New records for Deutsche Post DHL Group: Group revenue increased to 94.4 billion euros last year thanks to the successful international business. EBIT also increased by 6 per cent to 8.4 billion euros. Shareholders can look forward to a dividend increase to 1.85 euros per share. In addition, the share buyback programme will be increased by 1 billion euros. The company has also achieved all non-financial targets around sustainability. For 2023, Deutsche Post DHL Group expects an EBIT between 6.0 and 7.0 billion euros. The EBIT target for 2025 is more than 8.0 billion euros.
A drop in sales and job cuts force Zalando to adopt a risky strategy
Last year, the online fashion retailer Zalando recorded a decline in turnover of 0.1 per cent to 10.3 billion euros. The adjusted operating profit also fell to 184.6 million euros after almost 425 million euros in the previous year. The pandemic also affected Zalando’s business. Group sales suffered from the declining propensity to buy; in the first quarter of 2022, Zalando had to report a decline in sales and even a loss. For 2023, the company expects a decrease in sales of one per cent in the worst case and growth of four per cent in the best chance.
Zalando is planning new fees for its partner programme and Connected Retail to generate additional revenue streams. In 2015, the company initiated its partner programme for manufacturers and other fashion retailers. More than 1,600 retailers and fashion brands now use Zalando’s partner programme. Connected Retail was launched in 2018 and aimed to help brick-and-mortar fashion retailers sell goods on Zalando through a software implementation. Since the Corona lockdown months, Zalando has waived commission, but that will soon end. Zalando needs to provide information about the amount of the costs. In addition, Zalando has announced that it will cut several hundred jobs to increase profitability.
The pressure on Zalando continues to rise as increased inflation and high costs of living weigh on consumer spending.
Amazon acts against fake reviews
Amazon filed lawsuits against six defendants selling fake reviews in February 2023, reports onlinemarktplatz.de. The cases are designed to protect Amazon customers and sales partners from fraud.
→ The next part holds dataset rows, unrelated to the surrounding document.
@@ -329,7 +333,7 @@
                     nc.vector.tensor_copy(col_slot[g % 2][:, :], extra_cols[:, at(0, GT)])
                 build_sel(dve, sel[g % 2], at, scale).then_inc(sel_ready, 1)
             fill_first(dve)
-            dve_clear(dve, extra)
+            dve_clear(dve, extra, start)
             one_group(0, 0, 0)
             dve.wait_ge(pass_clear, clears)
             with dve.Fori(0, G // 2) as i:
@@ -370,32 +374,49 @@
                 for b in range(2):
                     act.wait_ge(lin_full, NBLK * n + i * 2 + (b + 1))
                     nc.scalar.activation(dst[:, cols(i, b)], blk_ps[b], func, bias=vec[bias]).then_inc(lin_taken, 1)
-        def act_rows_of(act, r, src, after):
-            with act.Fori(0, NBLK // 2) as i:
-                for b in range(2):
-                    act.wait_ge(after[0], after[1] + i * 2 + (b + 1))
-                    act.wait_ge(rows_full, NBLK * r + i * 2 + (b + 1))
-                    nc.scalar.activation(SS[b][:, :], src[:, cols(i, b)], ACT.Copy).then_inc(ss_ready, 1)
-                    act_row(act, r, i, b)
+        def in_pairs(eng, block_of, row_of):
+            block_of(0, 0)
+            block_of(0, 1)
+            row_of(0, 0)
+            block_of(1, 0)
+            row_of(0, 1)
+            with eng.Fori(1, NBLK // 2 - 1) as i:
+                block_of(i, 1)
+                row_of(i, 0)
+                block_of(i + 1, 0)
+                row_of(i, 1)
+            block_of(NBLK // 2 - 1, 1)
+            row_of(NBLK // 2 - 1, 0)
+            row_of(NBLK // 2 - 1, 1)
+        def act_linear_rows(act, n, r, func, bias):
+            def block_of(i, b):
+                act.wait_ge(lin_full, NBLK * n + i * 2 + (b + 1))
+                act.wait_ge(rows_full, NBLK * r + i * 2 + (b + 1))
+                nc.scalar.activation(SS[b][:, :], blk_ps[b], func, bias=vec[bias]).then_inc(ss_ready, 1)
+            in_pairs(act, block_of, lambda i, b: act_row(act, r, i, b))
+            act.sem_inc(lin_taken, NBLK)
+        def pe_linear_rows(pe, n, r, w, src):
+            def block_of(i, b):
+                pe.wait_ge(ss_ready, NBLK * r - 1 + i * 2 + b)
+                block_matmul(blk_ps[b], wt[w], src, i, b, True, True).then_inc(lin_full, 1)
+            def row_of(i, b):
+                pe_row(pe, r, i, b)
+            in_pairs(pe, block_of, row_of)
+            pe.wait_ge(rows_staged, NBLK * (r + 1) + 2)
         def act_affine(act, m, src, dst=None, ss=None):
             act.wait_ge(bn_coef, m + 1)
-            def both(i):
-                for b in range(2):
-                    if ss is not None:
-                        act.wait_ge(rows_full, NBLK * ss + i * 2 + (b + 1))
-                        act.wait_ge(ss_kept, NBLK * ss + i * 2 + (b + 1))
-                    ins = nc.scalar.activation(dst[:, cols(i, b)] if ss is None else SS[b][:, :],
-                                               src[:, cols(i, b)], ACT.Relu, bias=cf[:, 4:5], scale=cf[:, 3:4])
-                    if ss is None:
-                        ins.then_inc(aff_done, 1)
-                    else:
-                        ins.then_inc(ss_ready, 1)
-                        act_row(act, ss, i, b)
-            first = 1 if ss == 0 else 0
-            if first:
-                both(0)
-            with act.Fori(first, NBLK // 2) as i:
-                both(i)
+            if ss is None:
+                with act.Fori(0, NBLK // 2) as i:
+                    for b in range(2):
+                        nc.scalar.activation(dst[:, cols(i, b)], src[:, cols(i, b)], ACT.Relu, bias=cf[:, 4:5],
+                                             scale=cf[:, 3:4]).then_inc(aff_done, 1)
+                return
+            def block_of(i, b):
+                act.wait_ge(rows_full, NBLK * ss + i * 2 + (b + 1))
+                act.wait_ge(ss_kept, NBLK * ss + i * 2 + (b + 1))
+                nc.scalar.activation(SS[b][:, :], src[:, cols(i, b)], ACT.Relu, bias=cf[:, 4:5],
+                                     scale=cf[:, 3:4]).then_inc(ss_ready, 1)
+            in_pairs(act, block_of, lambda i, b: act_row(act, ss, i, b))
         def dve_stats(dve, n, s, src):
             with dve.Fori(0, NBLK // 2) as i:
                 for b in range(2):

The defendants provide fake review services to assist fraudsters who attempt to run Amazon sales accounts. Amazon has over 12,000 employees worldwide to protect its shops from fraud and abuse. It continues its efforts to hold malicious actors accountable. Amazon already took legal action in 2022 against more than 90 malicious actors who have enabled and solicited fake reviews.
Stricter obligations for payment service providers in the EU
Payment service providers will have new obligations starting January 1, 2024, as part of the fight against VAT fraud in cross-border commercial transactions. Providers must keep detailed records of cross-border payments and provide information to tax authorities about certain cross-border payments. This information will be collected via an XML file and transmitted to the European database ‘CESOP’, a central electronic system for payment information. CESOP will store, compare, and analyse the information provided by Member States and make the results of those analyses available to Eurofisc liaison officers, who specialise in fighting VAT fraud. The payment service providers must pass on the XML files containing payment data to the Belgian tax authorities via the MyMinfin portal at the latest at the end of the month following the calendar quarter to which the information relates.
Cargo throughput declined in 2022: German seaports face challenges
The volume of goods handled in German seaports fell by 3.2% in 2022, with goods received from abroad declining less sharply than the volume of goods shipped abroad, the Federal Statistical Office reports. Hamburg was Germany’s largest seaport, but Sweden has replaced Russia as the largest trading partner. Most fossil fuels came from the USA. Container throughput fell by 6.3%, with China accounting for a good fifth of German container throughput.
VAT exemption: Slovenia wins ECJ case
The Court of Justice of the European Union has ruled that Slovenia was right to refuse new evidence of eligibility for VAT exemption, reports taxlive.nl. The case stems from an investigation against Nec Plus Ultra Cosmetics AG, which had supplied cosmetics to a Croatian and a Romanian customer. The goods were stored in a Slovenian warehouse and transported to another EU Member State at the customer’s expense. The Slovenian tax authorities were convinced that Nec could not prove that the cosmetics were transported outside Slovenia, which would have been decisive for VAT exemption. Nec argued that evidence presented after the tax audit should have been considered. Still, the Slovenian court referred the matter to the EU Court of Justice, which upheld Slovenia’s position. The ruling underlines the importance of respecting the principles of equivalence and effectiveness when interpreting EU law.